Perplexity degrades <1% for groupSize=32. Larger models degrade less.

// Train in fp32
$model->train($dataset, epochs: 20);
$model->save('ckpt/mnist');

// Load and quantize for deployment
$model = Sequential::load('ckpt/mnist');
$model->quantize(groupSize: 32);   // all Dense layers → INT8

// Inference is now 4× faster / uses 4× less memory
$preds = $model->predict($testSet);

// Check compression
foreach ($model->getLayers() as $layer) {
    if ($layer instanceof Dense && $layer->isQuantized()) {
        // Dense layer is quantized
    }
}
Quantization is irreversible for a loaded model.

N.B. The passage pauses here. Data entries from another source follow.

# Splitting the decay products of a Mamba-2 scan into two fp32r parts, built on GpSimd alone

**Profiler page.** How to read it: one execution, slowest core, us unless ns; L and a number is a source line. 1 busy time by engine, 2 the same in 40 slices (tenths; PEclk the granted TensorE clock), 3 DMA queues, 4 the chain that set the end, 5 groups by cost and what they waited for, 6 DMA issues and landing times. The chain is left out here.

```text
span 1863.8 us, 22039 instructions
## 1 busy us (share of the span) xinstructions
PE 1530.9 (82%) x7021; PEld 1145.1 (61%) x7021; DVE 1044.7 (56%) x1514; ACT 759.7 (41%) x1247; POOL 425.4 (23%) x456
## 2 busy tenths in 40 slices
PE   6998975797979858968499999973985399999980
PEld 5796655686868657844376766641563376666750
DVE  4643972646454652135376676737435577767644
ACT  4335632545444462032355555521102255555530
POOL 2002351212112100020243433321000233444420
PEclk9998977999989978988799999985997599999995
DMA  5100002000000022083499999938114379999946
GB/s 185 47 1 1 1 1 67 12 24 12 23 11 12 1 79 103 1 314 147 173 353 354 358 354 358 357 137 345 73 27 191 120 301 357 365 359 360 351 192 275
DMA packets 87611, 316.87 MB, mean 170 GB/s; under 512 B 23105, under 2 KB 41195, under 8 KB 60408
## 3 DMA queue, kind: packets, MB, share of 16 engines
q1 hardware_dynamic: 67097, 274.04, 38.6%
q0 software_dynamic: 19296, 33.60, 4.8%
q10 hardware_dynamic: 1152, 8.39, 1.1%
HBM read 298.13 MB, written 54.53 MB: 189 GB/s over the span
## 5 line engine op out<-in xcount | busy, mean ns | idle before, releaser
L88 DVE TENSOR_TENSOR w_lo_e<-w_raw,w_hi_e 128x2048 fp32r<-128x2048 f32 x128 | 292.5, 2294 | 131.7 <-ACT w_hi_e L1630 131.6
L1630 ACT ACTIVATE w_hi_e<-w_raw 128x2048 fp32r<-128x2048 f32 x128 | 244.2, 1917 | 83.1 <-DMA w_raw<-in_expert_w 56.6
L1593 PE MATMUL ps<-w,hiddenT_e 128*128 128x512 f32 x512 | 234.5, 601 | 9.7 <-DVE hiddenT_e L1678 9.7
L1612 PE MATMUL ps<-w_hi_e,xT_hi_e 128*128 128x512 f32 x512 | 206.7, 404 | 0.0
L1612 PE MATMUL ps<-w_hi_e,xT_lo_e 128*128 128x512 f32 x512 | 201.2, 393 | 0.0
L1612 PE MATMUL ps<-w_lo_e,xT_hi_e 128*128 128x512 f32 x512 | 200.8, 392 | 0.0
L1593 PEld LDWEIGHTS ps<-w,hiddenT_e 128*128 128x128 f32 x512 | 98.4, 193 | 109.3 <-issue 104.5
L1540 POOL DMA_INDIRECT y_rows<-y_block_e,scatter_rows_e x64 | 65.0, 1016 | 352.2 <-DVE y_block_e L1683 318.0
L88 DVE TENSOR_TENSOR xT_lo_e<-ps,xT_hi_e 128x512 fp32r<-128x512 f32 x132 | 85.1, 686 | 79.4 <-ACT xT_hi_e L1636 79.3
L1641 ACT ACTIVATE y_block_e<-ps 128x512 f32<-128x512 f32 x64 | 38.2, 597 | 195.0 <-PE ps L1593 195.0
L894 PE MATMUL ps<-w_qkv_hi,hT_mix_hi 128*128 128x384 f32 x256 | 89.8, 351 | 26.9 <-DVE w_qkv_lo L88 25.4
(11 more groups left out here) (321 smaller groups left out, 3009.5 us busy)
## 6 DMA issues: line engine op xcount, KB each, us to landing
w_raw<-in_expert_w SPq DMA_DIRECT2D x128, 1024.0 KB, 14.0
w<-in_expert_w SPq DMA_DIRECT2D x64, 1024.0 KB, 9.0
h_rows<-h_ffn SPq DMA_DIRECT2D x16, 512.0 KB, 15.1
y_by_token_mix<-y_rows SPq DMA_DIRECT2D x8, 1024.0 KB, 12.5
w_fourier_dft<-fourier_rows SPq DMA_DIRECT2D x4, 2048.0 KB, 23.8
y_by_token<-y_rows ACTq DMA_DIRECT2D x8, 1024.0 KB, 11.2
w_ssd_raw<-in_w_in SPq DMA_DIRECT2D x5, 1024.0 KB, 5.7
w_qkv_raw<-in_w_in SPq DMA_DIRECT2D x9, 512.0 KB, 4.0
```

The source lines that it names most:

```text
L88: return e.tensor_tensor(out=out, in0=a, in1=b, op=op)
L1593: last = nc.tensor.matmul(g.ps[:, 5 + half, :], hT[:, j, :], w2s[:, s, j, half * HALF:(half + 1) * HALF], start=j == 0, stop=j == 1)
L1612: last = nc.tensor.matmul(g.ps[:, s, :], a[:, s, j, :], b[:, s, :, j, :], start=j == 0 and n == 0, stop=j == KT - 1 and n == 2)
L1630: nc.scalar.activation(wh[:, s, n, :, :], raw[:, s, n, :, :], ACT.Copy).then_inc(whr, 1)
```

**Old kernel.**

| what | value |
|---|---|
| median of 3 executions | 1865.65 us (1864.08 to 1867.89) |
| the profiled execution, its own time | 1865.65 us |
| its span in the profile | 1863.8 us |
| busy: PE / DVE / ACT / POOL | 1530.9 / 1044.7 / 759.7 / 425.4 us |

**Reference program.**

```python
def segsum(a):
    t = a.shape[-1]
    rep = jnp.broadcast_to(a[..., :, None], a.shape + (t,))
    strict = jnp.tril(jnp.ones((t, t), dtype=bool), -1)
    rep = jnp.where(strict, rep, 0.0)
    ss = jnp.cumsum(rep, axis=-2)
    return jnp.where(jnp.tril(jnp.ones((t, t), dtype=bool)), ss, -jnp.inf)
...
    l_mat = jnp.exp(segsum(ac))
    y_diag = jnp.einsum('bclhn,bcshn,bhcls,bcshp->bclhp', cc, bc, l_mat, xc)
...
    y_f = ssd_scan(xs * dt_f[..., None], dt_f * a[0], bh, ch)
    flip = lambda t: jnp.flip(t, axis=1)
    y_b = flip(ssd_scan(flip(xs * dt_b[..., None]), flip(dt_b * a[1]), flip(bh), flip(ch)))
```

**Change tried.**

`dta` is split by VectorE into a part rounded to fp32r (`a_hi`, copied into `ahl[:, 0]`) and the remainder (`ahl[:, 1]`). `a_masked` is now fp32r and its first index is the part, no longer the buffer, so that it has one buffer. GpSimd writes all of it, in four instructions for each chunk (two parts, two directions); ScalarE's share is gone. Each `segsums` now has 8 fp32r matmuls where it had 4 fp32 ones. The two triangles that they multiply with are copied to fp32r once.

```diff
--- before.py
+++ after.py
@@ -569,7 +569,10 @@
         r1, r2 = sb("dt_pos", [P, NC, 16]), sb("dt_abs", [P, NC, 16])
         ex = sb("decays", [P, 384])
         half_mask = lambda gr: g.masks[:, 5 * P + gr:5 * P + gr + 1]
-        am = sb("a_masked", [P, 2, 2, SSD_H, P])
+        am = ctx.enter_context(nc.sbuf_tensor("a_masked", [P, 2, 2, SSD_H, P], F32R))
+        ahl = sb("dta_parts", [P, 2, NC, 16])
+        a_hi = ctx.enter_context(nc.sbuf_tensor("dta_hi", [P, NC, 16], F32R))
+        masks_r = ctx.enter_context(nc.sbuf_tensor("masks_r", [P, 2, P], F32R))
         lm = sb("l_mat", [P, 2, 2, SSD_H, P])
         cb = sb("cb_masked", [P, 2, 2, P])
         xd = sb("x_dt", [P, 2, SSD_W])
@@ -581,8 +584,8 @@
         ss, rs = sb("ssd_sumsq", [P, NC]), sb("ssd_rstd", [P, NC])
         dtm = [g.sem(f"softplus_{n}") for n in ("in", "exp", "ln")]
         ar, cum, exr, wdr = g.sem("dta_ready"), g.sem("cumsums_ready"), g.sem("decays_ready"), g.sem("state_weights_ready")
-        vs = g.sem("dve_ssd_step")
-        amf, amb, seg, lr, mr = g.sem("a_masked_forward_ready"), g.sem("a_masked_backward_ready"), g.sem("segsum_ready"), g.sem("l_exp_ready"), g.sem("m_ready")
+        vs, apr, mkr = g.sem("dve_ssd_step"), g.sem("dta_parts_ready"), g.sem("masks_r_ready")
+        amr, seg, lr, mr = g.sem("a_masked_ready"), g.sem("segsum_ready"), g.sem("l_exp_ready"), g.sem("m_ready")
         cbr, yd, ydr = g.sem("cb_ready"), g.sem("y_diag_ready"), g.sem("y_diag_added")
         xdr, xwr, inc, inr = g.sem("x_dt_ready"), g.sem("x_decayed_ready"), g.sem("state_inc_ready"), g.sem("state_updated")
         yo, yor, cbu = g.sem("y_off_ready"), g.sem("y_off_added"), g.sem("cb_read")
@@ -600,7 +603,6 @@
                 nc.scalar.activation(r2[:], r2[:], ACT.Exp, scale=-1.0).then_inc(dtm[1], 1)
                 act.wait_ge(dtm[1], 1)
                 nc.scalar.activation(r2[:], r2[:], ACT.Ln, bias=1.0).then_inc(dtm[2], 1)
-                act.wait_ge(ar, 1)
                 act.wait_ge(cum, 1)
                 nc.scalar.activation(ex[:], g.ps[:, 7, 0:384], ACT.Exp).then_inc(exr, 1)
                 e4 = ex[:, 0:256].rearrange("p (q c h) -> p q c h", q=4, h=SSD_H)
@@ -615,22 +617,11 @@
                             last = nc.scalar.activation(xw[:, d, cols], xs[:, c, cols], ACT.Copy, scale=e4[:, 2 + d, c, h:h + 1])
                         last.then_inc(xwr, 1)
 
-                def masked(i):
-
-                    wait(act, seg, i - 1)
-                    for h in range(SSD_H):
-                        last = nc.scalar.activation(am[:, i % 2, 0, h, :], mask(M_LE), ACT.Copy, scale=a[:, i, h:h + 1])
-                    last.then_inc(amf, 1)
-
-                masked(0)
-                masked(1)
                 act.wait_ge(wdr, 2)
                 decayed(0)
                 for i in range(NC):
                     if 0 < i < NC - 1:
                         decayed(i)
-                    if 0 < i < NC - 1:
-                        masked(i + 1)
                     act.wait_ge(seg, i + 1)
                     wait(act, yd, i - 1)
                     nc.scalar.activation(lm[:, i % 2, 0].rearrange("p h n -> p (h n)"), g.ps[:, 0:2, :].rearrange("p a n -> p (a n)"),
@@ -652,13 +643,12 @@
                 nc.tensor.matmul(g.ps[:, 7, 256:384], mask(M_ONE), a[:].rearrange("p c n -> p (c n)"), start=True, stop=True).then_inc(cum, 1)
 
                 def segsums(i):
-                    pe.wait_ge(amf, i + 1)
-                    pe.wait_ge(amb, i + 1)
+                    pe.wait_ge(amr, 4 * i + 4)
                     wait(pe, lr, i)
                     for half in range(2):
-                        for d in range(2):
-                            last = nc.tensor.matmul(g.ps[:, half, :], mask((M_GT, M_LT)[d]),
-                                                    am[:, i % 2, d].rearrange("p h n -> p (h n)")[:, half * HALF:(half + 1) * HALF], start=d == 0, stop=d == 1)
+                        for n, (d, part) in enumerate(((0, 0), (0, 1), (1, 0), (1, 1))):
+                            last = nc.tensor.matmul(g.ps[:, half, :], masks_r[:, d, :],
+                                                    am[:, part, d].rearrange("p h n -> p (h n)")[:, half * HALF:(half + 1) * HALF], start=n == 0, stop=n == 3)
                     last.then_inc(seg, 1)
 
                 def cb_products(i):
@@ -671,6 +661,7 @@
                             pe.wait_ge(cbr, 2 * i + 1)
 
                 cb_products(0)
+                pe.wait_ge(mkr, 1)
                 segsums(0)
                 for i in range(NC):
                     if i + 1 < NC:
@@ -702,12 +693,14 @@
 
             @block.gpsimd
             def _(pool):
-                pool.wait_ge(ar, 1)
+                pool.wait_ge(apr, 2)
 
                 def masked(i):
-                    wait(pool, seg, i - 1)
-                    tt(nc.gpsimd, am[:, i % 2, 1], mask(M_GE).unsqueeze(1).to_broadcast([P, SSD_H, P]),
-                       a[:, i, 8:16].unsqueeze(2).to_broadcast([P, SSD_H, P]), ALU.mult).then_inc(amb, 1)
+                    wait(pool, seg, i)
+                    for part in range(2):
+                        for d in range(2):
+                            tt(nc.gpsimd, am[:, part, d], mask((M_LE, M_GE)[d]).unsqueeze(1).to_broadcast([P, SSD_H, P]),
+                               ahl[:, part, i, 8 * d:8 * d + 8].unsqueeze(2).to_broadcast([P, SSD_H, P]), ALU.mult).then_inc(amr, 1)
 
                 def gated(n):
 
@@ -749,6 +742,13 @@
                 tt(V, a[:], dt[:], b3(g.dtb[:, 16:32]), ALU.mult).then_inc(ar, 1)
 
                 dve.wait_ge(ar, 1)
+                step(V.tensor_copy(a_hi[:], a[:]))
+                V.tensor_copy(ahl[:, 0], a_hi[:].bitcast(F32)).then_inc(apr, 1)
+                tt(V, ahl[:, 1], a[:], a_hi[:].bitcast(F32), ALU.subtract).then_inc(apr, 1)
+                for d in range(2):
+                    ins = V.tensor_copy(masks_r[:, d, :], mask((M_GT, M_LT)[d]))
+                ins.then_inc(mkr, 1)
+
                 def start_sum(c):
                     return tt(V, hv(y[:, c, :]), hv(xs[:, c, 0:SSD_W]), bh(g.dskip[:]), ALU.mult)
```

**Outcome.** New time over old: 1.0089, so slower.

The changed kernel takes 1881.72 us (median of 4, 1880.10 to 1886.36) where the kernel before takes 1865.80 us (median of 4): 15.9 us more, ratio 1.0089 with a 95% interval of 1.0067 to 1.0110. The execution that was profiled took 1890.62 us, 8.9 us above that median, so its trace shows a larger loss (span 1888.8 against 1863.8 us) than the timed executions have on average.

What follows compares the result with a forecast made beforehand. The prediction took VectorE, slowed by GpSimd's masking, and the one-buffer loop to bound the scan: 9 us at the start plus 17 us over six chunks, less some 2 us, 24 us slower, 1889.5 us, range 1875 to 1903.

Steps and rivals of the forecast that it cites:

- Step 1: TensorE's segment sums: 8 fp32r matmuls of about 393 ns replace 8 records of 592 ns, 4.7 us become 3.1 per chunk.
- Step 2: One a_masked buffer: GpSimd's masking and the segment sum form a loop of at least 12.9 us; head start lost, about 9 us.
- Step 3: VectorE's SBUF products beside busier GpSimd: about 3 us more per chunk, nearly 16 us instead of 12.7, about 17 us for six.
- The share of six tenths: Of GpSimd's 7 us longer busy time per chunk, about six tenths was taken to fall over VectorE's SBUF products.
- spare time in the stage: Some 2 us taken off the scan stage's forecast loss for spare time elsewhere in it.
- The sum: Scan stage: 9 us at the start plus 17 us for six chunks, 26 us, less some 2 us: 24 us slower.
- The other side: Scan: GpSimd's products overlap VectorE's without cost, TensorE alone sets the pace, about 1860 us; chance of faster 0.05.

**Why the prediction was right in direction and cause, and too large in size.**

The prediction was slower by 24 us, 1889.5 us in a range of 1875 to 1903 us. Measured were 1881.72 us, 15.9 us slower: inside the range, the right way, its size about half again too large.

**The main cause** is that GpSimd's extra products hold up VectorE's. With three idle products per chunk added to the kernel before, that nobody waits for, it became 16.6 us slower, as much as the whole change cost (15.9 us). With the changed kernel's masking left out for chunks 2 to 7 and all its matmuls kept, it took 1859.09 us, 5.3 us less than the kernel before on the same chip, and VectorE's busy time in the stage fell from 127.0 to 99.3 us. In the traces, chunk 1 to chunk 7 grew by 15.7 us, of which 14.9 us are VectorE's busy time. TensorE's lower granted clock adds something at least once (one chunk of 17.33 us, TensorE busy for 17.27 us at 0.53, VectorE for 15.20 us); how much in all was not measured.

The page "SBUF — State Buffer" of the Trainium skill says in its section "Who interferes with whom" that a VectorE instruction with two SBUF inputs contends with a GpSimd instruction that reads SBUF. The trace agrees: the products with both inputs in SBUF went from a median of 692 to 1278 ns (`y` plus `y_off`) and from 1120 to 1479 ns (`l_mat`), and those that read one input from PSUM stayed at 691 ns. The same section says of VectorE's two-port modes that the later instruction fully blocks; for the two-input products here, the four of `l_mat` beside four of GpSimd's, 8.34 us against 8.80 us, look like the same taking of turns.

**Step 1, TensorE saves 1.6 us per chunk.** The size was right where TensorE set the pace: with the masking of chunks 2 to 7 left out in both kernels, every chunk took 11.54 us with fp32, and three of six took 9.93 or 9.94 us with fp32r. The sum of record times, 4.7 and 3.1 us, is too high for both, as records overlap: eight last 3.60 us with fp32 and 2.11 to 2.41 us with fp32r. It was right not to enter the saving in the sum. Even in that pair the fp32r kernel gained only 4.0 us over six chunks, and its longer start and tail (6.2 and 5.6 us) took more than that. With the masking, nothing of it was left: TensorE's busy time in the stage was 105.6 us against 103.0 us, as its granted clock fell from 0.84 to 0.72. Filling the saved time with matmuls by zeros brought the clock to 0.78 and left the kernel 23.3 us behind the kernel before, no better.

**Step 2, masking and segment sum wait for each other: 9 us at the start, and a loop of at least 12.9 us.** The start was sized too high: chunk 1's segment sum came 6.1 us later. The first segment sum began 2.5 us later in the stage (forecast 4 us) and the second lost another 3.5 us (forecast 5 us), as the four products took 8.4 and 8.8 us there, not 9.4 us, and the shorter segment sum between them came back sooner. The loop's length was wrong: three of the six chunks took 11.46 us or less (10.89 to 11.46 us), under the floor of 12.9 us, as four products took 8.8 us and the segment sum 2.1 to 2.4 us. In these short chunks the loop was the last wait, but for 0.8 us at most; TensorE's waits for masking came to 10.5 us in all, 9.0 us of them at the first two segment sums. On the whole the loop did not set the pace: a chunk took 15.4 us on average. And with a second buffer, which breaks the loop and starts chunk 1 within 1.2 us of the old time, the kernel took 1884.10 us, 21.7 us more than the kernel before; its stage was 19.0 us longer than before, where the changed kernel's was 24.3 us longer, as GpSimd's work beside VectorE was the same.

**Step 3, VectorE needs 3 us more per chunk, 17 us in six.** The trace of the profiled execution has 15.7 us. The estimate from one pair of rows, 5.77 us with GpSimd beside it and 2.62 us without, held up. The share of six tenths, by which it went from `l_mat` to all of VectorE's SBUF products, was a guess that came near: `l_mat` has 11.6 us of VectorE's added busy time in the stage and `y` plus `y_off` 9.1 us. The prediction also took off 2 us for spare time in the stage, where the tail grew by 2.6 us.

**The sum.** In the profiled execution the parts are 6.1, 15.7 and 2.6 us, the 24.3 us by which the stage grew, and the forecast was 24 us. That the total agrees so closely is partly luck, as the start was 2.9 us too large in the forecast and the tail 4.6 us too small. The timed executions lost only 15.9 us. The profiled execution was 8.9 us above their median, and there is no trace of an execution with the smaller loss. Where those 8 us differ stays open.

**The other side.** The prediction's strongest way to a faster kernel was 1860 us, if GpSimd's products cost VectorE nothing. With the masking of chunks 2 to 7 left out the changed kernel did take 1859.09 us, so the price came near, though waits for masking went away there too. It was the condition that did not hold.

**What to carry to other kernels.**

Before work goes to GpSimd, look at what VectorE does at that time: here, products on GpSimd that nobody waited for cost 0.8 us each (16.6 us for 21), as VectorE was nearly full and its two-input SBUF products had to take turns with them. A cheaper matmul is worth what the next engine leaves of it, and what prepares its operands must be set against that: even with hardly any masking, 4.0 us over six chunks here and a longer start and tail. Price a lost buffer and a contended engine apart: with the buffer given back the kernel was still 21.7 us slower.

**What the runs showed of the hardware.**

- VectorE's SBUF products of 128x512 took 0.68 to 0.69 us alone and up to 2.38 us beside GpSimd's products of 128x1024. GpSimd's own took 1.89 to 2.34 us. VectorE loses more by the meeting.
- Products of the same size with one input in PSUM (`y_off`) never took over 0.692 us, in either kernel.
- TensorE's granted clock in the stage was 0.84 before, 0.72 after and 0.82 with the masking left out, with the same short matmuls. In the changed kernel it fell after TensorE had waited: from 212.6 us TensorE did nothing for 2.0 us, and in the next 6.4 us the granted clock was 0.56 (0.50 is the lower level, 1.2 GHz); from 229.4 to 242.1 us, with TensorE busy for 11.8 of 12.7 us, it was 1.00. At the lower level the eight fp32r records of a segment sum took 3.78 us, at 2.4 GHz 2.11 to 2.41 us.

After quantize(), backward() throws LogicException. Quantized checkpoints can still be saved (getStateDict() dequantizes for export).

Initializers

Namespace: Pml\NeuralNetwork\Initializers\. Used by Layers that accept a custom initializer.

InitializerFormulaNotes
HeN(0, √(2/fan_in))Default for ReLU networks
Xavier1U(−√(6/(fan_in+fan_out)), +√(...))Glorot uniform — for tanh
Xavier2N(0, √(2/(fan_in+fan_out)))Glorot normal
LeCunN(0, √(1/fan_in))For SELU networks
NormalN(mean, stddev)Custom Gaussian
UniformU(min, max)Custom uniform
Constantfill(value)Fixed value (e.g., for bias init)

Activation Functions

Namespace: Pml\NeuralNetwork\ActivationFunctions\. Used with the Activation layer wrapper.

ActivationFormula
ELUx if x > 0, else α(eˣ − 1)
GELUx·Φ(x) — Gaussian CDF approximation
LeakyReLUmax(αx, x) — fixed negative slope
SELUλ·max(αeˣ−α, x) — self-normalizing
SiLUx·σ(x) — Swish with β=1
SoftPluslog(1 + eˣ) — smooth ReLU
Softsignx / (1 + |x|)
ThresholdedReLUx if x > θ, else 0

SLM Utilities

Namespace: Pml\SLM\. Small Language Model utilities.

ClassDescription
BpeTrainer Trains a BPE vocabulary from raw text corpus. Produces a tokenizer.json compatible with Pml\Inference\Tokenizer.
TrainableEmbedding Embedding layer with positional encoding. Combines token + positional embeddings in one forward call. Stateful.